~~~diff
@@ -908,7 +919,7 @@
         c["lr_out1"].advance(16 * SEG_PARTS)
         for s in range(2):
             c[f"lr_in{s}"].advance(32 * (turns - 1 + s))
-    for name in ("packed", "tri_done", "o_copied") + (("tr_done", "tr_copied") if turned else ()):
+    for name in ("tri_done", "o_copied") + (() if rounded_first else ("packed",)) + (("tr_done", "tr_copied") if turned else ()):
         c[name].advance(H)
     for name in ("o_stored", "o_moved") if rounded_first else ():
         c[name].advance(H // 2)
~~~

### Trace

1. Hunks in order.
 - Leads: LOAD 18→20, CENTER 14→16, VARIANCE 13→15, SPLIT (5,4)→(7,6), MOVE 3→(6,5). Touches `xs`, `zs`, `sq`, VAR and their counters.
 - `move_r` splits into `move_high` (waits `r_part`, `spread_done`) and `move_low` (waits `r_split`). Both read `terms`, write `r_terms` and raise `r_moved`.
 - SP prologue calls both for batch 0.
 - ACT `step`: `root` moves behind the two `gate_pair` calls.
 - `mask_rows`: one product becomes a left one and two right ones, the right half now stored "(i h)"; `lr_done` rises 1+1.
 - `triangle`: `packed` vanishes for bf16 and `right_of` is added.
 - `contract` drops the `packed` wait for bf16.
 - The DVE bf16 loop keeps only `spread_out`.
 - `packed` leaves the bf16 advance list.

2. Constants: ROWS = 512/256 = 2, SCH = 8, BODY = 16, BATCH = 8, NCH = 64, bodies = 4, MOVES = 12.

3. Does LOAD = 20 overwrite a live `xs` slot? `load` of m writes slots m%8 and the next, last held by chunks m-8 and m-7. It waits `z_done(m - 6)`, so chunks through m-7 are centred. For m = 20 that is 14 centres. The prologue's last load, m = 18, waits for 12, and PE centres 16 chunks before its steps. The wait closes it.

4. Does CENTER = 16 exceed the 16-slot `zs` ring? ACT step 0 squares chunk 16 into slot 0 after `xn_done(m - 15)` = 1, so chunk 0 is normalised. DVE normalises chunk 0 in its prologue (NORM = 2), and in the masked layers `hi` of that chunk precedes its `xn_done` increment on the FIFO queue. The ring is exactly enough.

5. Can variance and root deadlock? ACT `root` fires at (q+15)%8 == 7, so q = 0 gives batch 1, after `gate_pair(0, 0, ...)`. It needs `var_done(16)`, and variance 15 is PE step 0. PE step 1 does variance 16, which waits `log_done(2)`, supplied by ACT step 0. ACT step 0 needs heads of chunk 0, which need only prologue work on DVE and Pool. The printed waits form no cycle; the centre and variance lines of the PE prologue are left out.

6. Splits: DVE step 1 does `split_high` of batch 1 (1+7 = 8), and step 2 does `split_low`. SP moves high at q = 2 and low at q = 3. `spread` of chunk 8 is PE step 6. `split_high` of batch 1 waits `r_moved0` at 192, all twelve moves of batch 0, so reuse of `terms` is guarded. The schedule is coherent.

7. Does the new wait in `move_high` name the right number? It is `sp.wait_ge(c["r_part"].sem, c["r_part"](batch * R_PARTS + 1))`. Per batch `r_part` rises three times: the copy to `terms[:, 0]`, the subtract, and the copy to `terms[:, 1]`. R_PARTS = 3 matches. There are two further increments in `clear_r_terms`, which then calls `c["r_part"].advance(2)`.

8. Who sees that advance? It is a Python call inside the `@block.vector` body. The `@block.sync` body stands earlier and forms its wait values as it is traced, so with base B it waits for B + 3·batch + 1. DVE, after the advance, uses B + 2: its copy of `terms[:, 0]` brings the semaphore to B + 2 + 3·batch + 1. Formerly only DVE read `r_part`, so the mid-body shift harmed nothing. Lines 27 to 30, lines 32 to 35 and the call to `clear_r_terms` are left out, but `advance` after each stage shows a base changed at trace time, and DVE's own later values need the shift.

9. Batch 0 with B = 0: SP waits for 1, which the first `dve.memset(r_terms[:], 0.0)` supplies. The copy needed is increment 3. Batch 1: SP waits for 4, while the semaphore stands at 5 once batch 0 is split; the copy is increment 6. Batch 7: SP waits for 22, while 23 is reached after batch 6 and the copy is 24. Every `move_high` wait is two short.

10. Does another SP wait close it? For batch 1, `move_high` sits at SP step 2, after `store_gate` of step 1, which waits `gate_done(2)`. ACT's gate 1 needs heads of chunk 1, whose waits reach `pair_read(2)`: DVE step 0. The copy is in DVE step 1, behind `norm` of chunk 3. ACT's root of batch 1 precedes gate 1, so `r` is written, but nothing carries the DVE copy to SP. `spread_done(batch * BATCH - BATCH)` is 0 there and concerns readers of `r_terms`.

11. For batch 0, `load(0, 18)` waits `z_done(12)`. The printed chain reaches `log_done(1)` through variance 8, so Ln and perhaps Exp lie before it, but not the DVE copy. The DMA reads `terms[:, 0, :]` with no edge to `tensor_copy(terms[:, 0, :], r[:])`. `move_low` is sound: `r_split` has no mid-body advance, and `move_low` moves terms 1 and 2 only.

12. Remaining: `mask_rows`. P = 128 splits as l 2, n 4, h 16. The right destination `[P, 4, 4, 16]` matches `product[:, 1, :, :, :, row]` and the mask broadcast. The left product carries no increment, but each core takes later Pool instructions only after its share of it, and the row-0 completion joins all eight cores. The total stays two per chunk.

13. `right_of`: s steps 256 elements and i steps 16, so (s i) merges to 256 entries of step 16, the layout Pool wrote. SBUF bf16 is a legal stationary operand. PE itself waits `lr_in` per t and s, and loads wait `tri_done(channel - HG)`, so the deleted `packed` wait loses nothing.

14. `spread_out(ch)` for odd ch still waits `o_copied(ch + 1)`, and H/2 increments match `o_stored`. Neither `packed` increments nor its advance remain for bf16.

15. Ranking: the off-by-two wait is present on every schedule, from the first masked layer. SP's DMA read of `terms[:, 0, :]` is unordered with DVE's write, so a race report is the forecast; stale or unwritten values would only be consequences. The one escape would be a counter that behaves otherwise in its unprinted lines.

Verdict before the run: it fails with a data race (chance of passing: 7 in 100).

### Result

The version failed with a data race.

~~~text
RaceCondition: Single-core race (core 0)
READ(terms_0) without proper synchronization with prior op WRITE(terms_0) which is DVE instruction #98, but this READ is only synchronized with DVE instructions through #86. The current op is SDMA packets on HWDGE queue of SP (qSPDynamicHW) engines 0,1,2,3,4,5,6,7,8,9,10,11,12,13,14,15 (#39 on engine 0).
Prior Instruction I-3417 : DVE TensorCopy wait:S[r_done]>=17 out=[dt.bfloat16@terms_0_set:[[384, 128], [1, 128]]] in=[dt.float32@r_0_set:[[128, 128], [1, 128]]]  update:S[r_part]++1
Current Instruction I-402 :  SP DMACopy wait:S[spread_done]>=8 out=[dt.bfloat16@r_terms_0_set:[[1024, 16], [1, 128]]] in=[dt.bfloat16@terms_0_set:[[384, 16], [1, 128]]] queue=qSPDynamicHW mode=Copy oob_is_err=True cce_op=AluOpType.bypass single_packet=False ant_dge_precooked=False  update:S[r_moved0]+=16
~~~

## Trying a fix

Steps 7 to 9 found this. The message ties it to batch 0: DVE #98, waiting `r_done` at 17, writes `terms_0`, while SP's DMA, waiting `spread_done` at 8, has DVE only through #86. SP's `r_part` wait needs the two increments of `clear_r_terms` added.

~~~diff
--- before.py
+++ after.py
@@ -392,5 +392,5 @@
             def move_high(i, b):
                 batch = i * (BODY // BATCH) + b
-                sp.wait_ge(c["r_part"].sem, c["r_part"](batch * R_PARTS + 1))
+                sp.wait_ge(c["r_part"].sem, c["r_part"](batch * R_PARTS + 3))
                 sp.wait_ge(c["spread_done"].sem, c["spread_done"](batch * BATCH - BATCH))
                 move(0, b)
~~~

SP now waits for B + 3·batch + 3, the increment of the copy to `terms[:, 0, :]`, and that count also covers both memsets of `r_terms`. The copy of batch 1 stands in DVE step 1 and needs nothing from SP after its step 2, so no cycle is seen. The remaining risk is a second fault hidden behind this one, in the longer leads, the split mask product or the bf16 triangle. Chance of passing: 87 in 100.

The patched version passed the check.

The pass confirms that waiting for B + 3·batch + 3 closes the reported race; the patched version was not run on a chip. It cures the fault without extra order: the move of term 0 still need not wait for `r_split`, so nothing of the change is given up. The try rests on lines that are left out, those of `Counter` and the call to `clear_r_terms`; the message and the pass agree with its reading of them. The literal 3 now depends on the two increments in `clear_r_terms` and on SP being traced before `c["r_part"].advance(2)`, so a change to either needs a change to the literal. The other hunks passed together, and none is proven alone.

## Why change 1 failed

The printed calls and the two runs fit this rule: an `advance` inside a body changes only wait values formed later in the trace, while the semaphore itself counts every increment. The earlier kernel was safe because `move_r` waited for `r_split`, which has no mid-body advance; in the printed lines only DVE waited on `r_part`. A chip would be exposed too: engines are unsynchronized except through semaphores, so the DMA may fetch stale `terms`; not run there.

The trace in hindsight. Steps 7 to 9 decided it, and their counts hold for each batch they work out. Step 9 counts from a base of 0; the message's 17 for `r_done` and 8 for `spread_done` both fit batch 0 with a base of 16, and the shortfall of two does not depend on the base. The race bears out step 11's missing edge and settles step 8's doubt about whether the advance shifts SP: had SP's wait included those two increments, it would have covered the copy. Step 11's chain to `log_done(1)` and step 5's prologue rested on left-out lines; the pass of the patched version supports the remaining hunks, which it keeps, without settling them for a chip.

### [EXERCISE DESCRIPTION]
Among the records above, repeat exactly the line with "9. Batch 0 with", the line with "11. For batch", and every line in between, and only those.

### [ANSWER SPACE]
9. Batch 0 with B = 0: SP waits for 1, which the first `dve.memset(r_terms[:], 0.0)` supplies. The copy needed is increment 3. Batch 1: SP waits for 4, while the semaphore stands at 5 once batch 0 is split; the copy is increment 6. Batch 7: SP waits for 22, while 23 is reached after batch 6 and the copy is 24. Every `move_high` wait is two short.

10. Does another SP wait close it? For batch 1, `move_high` sits at SP step 2, after `store_gate` of step 1, which waits `gate_done(2)`. ACT's gate 1 needs heads of chunk 1, whose waits reach `pair_read(2)`: DVE step 0. The copy is in DVE step 1, behind `norm` of chunk 3. ACT's root of batch 1 precedes gate 1, so `r` is written, but nothing carries the DVE copy to SP. `spread_done(batch * BATCH - BATCH)` is 0 there and concerns readers of `r_terms`.

11. For batch 0, `load(0, 18)` waits `z_done(12)`. The printed chain reaches `log_done(1)` through variance 8, so Ln and perhaps Exp lie before it, but not the DVE copy. The DMA reads `terms[:, 0, :]` with no edge to `tensor_copy(terms[:, 0, :], r[:])`. `move_low` is sound: `r_split` has no mid-body advance, and `move_low` moves terms 1 and 2 only.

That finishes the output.